So I have to return to my war against personal indiscipline? The hiatus on being quite stern on myself has worked in some areas of my life but not others! Oh yes I've upped the anti on exercise I have even gone back to Thursday's at tae Kwan do ( let me hear a big yaaay!!) But food wise I have been on a roller coaster ride!
Now don't get me wrong I still love slimming world and its ways but I have to be honest I have gone long periods where I just could not muster up the desire not to have cake, not to have that extra glass of wine or to make those sensible choices when I am out with friends and family! This does not include the constant battle with those colleagues around me who insist on bringing stuff into work, and directly offering it to me and I trust me I genuinely feel bad when I see the little look of disappointment when I try to refuse and I often find myself relenting and then it's all at my expense quite often undermining good efforts I have put in else where!

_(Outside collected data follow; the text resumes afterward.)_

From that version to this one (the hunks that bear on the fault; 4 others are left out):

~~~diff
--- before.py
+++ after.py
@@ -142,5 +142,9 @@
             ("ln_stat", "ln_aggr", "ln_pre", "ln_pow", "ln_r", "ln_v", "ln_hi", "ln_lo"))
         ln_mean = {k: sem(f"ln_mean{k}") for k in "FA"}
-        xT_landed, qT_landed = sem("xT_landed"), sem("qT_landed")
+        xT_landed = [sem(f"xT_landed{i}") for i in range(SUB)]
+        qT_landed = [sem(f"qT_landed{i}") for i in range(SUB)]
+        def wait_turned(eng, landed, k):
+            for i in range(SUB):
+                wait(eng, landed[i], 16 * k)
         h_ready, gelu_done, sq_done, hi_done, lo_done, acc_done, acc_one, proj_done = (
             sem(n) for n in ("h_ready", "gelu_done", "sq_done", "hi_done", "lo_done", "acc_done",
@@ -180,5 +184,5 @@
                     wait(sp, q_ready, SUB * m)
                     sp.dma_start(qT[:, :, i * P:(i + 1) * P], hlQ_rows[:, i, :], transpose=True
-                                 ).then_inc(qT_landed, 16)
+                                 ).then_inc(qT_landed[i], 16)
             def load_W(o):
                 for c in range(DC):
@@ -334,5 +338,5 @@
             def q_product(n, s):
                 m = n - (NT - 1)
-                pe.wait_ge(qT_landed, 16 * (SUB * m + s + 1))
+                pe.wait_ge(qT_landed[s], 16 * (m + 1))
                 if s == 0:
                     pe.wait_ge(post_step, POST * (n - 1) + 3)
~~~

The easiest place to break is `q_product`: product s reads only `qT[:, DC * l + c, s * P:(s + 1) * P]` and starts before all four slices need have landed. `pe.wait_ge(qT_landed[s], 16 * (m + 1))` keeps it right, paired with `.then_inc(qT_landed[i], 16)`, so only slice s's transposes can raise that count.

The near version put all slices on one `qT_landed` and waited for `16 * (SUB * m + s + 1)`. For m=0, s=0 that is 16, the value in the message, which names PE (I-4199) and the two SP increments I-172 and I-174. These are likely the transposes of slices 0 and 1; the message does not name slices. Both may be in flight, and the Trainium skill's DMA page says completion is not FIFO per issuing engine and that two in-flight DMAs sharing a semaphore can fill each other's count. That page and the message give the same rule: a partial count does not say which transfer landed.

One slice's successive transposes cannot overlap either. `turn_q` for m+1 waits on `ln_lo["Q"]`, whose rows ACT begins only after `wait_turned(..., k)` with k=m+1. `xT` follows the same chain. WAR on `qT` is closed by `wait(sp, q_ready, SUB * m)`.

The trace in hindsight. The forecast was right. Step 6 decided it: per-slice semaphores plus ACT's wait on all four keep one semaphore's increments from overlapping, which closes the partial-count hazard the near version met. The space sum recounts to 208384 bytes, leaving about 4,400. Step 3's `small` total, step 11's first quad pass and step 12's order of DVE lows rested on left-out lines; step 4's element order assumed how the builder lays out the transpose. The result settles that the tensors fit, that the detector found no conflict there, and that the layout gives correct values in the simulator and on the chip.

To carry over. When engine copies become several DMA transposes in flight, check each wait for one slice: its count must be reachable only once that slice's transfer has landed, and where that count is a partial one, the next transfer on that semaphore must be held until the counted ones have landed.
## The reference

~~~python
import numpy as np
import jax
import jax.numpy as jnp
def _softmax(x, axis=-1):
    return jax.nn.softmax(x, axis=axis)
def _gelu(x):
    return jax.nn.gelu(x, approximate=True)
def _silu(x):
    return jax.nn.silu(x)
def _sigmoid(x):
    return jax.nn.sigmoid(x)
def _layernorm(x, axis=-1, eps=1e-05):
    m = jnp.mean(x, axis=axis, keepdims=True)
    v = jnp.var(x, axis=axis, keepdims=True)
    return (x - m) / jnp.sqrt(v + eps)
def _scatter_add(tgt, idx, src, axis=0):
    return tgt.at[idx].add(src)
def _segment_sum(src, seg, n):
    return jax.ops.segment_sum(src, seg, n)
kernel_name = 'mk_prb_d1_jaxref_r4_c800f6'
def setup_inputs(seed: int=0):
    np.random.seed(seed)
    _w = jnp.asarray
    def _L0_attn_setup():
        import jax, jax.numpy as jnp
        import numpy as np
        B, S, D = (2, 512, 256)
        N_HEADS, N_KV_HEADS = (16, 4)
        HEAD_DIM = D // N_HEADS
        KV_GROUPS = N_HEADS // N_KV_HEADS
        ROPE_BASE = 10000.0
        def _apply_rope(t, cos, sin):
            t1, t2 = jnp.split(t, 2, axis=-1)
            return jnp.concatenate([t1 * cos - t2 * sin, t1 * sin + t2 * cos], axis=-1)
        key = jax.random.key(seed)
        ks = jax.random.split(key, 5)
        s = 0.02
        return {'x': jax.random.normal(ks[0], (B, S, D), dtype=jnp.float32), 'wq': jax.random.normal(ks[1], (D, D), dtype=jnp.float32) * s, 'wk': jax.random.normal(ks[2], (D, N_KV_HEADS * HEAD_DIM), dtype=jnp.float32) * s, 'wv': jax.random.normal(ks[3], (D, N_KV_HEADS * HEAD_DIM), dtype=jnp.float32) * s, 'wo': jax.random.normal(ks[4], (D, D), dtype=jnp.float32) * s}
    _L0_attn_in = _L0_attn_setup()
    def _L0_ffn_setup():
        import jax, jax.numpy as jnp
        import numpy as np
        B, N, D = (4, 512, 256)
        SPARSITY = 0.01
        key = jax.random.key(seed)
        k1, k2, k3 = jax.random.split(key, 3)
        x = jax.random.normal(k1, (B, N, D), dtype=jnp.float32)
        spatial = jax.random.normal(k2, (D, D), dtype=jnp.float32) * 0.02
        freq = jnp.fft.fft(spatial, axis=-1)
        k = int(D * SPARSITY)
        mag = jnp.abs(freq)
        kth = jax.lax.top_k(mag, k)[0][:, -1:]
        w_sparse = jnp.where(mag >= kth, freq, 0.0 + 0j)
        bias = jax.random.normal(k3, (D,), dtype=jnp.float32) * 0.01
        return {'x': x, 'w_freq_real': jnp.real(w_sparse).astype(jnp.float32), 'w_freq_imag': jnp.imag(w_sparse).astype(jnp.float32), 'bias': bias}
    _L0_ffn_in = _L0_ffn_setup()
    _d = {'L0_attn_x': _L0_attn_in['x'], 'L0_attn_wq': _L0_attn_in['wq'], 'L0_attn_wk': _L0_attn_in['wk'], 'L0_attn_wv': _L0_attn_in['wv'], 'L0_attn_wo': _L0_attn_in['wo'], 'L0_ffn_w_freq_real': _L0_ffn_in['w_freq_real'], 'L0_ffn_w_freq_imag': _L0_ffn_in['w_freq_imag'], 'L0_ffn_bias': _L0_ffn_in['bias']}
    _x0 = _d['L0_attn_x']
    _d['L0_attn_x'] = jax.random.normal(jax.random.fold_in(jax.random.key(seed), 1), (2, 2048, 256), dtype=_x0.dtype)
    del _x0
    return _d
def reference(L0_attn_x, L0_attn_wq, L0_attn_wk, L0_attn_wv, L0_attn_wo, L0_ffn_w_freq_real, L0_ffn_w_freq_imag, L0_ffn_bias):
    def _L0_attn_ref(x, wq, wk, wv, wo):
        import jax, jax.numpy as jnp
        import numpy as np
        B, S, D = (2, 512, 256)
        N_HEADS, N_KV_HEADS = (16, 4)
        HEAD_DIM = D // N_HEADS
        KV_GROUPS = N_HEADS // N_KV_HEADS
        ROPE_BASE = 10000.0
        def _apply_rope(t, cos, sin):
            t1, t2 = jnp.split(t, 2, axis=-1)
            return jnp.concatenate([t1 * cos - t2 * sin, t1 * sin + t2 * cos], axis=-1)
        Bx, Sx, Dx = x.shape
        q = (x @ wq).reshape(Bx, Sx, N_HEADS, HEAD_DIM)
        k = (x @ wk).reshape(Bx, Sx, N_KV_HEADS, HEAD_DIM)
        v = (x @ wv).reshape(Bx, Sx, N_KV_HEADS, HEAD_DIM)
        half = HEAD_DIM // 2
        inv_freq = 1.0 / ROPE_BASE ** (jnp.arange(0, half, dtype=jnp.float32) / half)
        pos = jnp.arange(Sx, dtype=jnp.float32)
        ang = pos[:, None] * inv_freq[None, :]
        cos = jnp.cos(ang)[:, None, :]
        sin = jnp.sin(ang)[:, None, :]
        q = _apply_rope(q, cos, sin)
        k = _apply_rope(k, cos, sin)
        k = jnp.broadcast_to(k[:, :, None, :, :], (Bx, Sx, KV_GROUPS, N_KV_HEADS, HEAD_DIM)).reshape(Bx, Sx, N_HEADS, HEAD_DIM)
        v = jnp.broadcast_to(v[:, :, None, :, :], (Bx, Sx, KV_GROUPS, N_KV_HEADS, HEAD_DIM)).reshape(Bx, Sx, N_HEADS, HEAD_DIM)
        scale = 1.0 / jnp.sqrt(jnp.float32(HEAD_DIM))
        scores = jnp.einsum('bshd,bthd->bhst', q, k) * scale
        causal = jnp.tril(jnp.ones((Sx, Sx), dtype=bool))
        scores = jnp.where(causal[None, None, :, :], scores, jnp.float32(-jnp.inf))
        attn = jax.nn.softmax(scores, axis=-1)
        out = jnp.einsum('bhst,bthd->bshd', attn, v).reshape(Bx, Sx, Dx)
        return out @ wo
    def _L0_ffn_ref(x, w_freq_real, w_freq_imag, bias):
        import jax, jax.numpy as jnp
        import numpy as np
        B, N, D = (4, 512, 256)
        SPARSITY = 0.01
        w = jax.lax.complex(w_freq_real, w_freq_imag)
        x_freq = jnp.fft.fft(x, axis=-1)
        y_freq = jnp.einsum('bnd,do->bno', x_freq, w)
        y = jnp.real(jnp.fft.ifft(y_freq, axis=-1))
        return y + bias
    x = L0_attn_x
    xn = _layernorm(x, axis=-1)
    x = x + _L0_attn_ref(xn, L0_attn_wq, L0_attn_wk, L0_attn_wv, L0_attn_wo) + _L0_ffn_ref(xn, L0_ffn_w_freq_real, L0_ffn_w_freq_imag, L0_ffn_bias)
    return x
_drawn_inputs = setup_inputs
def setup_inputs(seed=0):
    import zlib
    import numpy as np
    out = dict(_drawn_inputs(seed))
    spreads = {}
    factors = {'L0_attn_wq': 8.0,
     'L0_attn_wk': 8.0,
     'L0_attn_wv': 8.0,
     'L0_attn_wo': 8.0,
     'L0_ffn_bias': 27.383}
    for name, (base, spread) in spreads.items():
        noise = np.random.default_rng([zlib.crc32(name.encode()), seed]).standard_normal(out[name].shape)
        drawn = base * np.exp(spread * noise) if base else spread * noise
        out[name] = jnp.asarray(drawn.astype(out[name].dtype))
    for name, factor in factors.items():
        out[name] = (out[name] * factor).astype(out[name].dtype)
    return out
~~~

There is a slimmer's blog I follow the person concerned calls herself ( a bit of an assumption seeing as it's anonymous) weight loss bitch! Imagine that! Anyhow in one of her blog articles she talked about training in order to lose weight likening it to training for a marathon, she made a good point, an honest one as it's not likely you can rock up at the London marathon and expect to win just on the back of turning up, so she was referring to learning about food etc , reading the books we are given and trying different things!
For me I have decided that I am going to try a different track now and set some specific goals with milestones and everything, what have been doing before is just accepting it as a lifestyle change. But invariably what has been happening is I have just slipped off the edge after all I have my whole life to do it yes! Well, no actually, I need to realise the benefits of it beforehand, before I actually start to feel old!
The actual goals and milestones will be another post, but some small wins that I have made of recent,
The inch reduction, not as much as I would have liked, but a reduction none the less.
My fitness level has improved a great deal, walking to the station no longer feels like such a chore ( except if it's raining), I can do proper full press ups, even running round the dojan is not so bad - ( and yes I still hate running)
I have given up drinking diet coke as a comfort drink, as in I always just had one with my lunch, now I do drink more water , but not enough!
I can now stay in the plank position for 60 straight seconds! Quite a feat considering that initially I could not even get in the position!
Now it's quite clear that my life in this area is not balanced, in my mind's eye, if I'd paid more attention to my food that I would be at least a dress size and a half smaller by now? So I have to step up, pay attention and get on with it!